Разведчики сделали то же — приказ требовал прикрыть снайперов огнем… в случае чего.
Снайперы по одному поднялись на поверхность и пошли вслед за Жилиным. Он шел легко, неторопко и мысленно твердил: «А ни хрена… Вот и ни хрена».
Тропка, как и сказал Глазков, не доходя до НП, сворачивала вправо, к кустарникам, в которых понизу прорисовывались несколько нитей связи. И вот это незримое присутствие противника — линия связи — сразу изгнало веселость: тут смотри да смотри. Но особо смотреть не пришлось — за кустами открылась серая лента шоссе. Варшавского шоссе. Варшавки.
Всего ожидал Костя и его ребята, но только не Варшавки. Столько времени знать, что она рядом, столько мечтать о тех днях, когда они наконец перейдут эту самую Варшавку, и вдруг — вот она. И, оказывается, совсем рядом!

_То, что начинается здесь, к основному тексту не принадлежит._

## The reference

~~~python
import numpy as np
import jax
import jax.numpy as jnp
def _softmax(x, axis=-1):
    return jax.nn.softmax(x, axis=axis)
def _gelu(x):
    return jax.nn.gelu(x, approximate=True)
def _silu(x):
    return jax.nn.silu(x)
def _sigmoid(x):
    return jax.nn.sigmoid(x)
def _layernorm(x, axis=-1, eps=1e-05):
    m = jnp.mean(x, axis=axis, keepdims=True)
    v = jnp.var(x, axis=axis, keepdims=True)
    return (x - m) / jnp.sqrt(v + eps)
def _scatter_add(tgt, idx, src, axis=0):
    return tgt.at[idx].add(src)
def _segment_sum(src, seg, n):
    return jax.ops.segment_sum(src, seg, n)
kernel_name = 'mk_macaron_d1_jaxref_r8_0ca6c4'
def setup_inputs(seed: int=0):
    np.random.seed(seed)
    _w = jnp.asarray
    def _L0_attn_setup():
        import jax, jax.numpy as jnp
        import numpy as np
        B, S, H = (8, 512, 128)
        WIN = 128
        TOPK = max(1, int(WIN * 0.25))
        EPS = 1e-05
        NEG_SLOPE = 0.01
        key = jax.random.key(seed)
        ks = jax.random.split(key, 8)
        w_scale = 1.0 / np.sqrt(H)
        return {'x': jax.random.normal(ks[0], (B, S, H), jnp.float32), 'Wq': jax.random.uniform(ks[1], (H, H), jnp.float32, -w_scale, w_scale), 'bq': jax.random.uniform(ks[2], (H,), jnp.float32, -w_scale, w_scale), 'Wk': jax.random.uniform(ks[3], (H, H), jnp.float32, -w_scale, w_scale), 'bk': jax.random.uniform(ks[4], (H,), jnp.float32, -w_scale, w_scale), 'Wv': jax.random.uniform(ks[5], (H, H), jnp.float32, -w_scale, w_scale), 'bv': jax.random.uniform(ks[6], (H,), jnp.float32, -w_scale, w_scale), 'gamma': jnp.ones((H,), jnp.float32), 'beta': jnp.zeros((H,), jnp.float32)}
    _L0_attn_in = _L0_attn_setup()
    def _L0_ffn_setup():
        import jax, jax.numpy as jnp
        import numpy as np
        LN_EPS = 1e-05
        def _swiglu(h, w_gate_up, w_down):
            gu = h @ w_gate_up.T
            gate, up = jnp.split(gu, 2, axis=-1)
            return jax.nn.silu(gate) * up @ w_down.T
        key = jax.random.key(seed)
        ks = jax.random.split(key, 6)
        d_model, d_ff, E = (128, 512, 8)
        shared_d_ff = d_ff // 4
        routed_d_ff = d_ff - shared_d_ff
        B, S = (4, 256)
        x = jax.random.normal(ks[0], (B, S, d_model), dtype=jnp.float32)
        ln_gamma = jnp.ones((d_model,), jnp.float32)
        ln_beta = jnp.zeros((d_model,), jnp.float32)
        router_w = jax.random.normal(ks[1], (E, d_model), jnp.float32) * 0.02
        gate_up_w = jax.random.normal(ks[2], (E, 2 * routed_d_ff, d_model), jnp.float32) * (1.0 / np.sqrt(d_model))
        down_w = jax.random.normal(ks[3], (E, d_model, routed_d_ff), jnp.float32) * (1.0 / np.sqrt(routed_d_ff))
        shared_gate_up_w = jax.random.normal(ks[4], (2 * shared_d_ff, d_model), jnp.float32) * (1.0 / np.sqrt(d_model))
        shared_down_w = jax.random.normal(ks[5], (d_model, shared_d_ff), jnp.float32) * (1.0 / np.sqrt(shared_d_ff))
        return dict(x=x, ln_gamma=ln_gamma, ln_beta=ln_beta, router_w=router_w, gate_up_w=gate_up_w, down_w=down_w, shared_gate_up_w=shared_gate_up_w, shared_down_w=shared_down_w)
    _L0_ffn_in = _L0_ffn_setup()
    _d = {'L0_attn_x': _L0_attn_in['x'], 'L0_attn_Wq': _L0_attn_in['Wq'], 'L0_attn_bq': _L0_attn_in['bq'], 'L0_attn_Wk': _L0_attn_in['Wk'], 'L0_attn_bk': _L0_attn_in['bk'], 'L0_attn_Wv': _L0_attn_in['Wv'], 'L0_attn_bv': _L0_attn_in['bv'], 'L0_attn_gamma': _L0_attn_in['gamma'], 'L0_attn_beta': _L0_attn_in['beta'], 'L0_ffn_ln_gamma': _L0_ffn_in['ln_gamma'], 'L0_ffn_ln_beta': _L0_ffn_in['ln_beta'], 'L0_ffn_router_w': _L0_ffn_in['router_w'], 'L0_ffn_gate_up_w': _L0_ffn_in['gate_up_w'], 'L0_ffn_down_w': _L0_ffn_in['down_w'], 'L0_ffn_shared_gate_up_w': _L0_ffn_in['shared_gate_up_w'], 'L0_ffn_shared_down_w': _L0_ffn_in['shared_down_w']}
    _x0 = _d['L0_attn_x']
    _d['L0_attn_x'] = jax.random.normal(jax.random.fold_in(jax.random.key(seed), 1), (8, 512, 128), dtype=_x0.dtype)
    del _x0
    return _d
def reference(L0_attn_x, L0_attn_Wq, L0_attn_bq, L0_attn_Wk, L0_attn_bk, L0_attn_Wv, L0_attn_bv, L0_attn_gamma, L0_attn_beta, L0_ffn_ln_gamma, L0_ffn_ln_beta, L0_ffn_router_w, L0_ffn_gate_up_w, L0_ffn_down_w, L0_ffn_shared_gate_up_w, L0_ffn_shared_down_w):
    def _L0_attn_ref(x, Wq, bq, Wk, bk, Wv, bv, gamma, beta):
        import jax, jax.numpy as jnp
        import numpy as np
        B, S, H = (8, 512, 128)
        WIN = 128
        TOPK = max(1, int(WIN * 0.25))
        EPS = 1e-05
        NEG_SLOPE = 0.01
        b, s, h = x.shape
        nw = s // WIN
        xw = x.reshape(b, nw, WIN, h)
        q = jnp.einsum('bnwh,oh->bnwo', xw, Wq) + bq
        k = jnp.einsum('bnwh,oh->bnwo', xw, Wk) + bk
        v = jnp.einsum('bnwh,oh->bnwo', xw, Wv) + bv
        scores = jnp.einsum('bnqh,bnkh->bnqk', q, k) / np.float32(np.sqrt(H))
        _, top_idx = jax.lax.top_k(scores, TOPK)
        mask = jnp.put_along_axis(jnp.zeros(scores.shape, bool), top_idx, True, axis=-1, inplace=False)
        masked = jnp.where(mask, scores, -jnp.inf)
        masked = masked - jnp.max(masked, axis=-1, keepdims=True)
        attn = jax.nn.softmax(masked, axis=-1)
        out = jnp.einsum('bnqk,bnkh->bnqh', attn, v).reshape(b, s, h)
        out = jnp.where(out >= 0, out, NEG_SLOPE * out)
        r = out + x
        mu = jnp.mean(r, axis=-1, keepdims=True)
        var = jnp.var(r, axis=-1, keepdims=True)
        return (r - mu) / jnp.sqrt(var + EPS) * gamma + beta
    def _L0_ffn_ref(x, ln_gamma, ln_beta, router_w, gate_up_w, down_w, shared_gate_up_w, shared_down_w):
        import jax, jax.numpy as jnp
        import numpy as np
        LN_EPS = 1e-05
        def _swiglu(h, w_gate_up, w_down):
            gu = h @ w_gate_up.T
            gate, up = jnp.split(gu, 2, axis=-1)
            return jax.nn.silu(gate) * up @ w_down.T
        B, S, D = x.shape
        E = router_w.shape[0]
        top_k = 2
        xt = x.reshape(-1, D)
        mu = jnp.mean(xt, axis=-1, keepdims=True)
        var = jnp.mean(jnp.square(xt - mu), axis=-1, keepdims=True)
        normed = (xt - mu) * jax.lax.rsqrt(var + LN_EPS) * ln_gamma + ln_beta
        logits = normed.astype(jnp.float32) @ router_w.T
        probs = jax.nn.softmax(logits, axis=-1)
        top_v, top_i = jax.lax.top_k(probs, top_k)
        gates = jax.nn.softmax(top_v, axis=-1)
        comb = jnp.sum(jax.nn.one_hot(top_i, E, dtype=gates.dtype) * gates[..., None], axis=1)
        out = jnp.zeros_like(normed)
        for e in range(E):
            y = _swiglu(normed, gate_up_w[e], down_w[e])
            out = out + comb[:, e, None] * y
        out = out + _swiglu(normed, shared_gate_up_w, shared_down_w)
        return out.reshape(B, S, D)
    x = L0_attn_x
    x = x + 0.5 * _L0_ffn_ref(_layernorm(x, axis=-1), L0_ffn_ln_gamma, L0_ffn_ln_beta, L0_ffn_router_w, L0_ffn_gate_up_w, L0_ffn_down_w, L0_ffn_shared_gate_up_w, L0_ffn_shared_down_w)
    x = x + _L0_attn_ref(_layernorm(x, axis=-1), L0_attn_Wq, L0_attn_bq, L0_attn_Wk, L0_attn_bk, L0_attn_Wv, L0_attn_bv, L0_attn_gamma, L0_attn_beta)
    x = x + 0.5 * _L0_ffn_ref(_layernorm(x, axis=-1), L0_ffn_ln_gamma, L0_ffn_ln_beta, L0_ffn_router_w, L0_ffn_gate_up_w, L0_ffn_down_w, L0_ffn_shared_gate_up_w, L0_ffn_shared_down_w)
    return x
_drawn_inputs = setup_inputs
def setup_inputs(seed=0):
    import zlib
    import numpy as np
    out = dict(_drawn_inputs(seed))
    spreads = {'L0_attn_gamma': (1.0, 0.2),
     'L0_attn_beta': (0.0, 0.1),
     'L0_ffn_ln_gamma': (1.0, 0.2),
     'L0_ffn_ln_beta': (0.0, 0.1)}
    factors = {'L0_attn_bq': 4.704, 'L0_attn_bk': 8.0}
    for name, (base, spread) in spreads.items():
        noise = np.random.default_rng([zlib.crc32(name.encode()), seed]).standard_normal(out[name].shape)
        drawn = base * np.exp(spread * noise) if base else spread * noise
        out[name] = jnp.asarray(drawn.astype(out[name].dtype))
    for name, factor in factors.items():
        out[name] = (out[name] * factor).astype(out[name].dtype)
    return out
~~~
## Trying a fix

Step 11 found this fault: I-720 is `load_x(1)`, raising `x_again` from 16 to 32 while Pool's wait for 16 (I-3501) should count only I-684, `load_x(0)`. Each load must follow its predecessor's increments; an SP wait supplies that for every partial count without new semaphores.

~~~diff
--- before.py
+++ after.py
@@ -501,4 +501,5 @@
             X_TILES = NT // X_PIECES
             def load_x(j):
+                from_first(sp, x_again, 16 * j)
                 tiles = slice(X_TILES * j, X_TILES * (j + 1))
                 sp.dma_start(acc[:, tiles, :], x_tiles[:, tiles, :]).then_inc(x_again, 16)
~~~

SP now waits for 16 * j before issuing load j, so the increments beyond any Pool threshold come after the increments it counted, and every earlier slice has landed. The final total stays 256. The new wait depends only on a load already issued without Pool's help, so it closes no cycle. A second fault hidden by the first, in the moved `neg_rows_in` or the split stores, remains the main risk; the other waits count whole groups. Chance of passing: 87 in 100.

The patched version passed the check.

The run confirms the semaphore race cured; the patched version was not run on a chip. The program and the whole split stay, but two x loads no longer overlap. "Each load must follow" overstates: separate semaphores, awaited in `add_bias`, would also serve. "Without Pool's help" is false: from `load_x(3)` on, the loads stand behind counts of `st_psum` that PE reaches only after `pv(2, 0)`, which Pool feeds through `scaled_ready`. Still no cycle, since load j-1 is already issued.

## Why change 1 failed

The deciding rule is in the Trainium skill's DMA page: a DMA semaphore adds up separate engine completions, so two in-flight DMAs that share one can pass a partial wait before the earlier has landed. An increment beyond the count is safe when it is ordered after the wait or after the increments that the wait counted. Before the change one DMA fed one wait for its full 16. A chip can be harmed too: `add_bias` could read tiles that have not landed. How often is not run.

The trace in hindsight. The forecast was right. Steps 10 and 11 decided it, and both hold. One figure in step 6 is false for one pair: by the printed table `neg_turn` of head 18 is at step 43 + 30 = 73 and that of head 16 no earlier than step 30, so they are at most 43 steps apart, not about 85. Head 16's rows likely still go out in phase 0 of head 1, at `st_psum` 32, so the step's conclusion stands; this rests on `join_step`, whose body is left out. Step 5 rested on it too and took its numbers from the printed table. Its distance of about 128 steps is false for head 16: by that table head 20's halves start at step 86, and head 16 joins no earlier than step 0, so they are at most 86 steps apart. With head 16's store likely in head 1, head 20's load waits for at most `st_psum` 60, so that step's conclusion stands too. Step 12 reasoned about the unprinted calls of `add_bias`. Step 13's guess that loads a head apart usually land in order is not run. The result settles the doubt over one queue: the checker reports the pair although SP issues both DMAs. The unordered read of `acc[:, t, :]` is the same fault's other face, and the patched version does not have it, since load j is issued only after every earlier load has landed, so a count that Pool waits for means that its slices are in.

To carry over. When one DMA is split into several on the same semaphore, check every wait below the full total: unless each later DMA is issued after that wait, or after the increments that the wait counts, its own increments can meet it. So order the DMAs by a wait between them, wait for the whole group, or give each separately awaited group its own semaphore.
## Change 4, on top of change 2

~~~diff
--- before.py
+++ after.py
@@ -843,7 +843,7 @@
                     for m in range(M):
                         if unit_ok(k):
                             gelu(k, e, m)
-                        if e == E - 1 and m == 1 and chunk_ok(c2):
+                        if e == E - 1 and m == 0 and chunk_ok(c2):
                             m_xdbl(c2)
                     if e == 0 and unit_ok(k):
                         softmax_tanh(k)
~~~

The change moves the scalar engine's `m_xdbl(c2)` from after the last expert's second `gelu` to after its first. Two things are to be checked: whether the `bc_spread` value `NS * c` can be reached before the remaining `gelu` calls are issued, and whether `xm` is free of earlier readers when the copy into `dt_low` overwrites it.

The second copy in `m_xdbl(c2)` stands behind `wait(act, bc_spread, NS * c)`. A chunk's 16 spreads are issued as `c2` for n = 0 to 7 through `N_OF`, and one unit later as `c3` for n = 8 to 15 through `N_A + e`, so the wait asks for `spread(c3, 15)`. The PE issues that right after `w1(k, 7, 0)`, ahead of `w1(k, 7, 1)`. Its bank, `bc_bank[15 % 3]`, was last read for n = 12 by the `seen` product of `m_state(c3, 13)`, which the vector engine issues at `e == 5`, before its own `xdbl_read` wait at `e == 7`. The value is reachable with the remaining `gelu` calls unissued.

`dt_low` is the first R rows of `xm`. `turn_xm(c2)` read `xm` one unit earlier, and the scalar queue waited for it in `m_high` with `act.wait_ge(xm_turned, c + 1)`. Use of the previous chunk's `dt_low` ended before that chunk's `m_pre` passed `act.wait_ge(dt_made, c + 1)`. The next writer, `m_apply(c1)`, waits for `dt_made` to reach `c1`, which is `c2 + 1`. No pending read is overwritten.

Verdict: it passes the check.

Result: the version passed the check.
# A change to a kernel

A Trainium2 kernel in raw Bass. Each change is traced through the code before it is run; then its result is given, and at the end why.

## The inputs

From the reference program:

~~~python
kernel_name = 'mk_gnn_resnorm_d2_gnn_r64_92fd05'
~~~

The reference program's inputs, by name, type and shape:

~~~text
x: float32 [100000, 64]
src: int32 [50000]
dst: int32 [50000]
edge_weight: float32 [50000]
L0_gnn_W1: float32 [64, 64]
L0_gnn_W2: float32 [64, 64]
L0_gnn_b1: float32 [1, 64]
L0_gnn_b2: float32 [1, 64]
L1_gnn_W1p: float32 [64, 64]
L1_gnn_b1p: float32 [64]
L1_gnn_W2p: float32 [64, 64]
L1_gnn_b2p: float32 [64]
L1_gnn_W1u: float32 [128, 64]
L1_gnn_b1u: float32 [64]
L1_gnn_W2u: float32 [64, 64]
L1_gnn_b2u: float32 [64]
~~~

Оторопь пришла именно оттого, что она была так близко и до сих пор так недоступна. И все, скрывая друг от друга нахлынувшие путаные мысли, затоптались, посматривая по сторонам.
Но Жилин не стал ждать, пока ребята разберутся сами в себе. Он уже видел продолжение тропки, мысленно сверил смутное, белесое полукружье редколесья с картой и мысленно определил расположение огневых позиций своих ребят.
Когда они на цыпочках перебежали шоссе и спустились по тропке за насыпь, Костя с пронзительной остротой почувствовал: вот и кончается их фронтовое братство. Вот и расстаются они — уходят, чтобы каждому в одиночку встать против всех тех сотен и тысяч врагов, которые окружали их со всех сторон и которые будут к ним такими же безжалостными, какими будут они сами по отношению к этим врагам.